From: Julien Santini (santini.julien_at_wanadoo.fr)
Date: 07/15/04 

Date: Thu, 15 Jul 2004 08:41:39 +0200

Hello,

In the definition of a conformal mapping, Serge Lang [Complex Analysis] says
that "they conserve [oriented] angles", and taking a holomorphic map f: U->C
(C the complex and U an open subset of C) and two curves g: [a,b]->U and h:
[a,b]->U which are differentiable, he shows that at any point z = g(t) =
h(t) such that f '(z) <>0, g '(t) <>0 and h'(t) <>0, we must have
Angle(vector(g(t)),vector(h(t))) = Angle(vector(f(g(t)),vector(f(h(t))),
where it is understood that I identified complex numbers with elements in
R^2.
The point is: we're dealing only with regular points of the curves f and g
here.

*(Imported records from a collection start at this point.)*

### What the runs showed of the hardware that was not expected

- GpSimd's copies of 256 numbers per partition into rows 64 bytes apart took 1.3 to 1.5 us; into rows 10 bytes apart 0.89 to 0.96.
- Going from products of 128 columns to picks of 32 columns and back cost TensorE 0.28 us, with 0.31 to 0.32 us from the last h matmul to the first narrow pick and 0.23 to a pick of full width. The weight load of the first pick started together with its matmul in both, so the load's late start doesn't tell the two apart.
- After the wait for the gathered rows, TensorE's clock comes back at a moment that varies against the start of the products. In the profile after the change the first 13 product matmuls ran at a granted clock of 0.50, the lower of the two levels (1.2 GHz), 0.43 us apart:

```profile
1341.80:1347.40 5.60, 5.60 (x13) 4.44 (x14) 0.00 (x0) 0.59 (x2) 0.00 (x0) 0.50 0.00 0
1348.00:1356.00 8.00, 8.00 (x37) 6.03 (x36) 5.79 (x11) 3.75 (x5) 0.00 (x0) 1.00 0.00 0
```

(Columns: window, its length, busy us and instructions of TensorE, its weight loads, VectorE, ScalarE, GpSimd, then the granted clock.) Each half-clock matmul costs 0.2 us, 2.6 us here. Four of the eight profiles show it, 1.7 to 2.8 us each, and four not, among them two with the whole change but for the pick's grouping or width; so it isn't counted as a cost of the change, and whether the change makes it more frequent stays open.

Hopefully, when f is holomorphic (whence infinitely differentiable,
which the reader is not supposed to know at this point of the book) angles
are preserved also at singular points where the tangent lines exist.
But what if f were not holomorphic ?? In this case, the tangent lines of g
and h may exist but f may not be sufficiently differentiable in order to
insure that the tangent lines of fog and foh exist.
That raises the question: what's the exact definition of a conformal mapping
? Shall it also conserve angles at singular points (or maybe it is a direct
consequence of the conservation of angles at regular points ? -not clear)
Everywhere I looked on the web nothing really precise was said about that
(mathworld, planetmath ...)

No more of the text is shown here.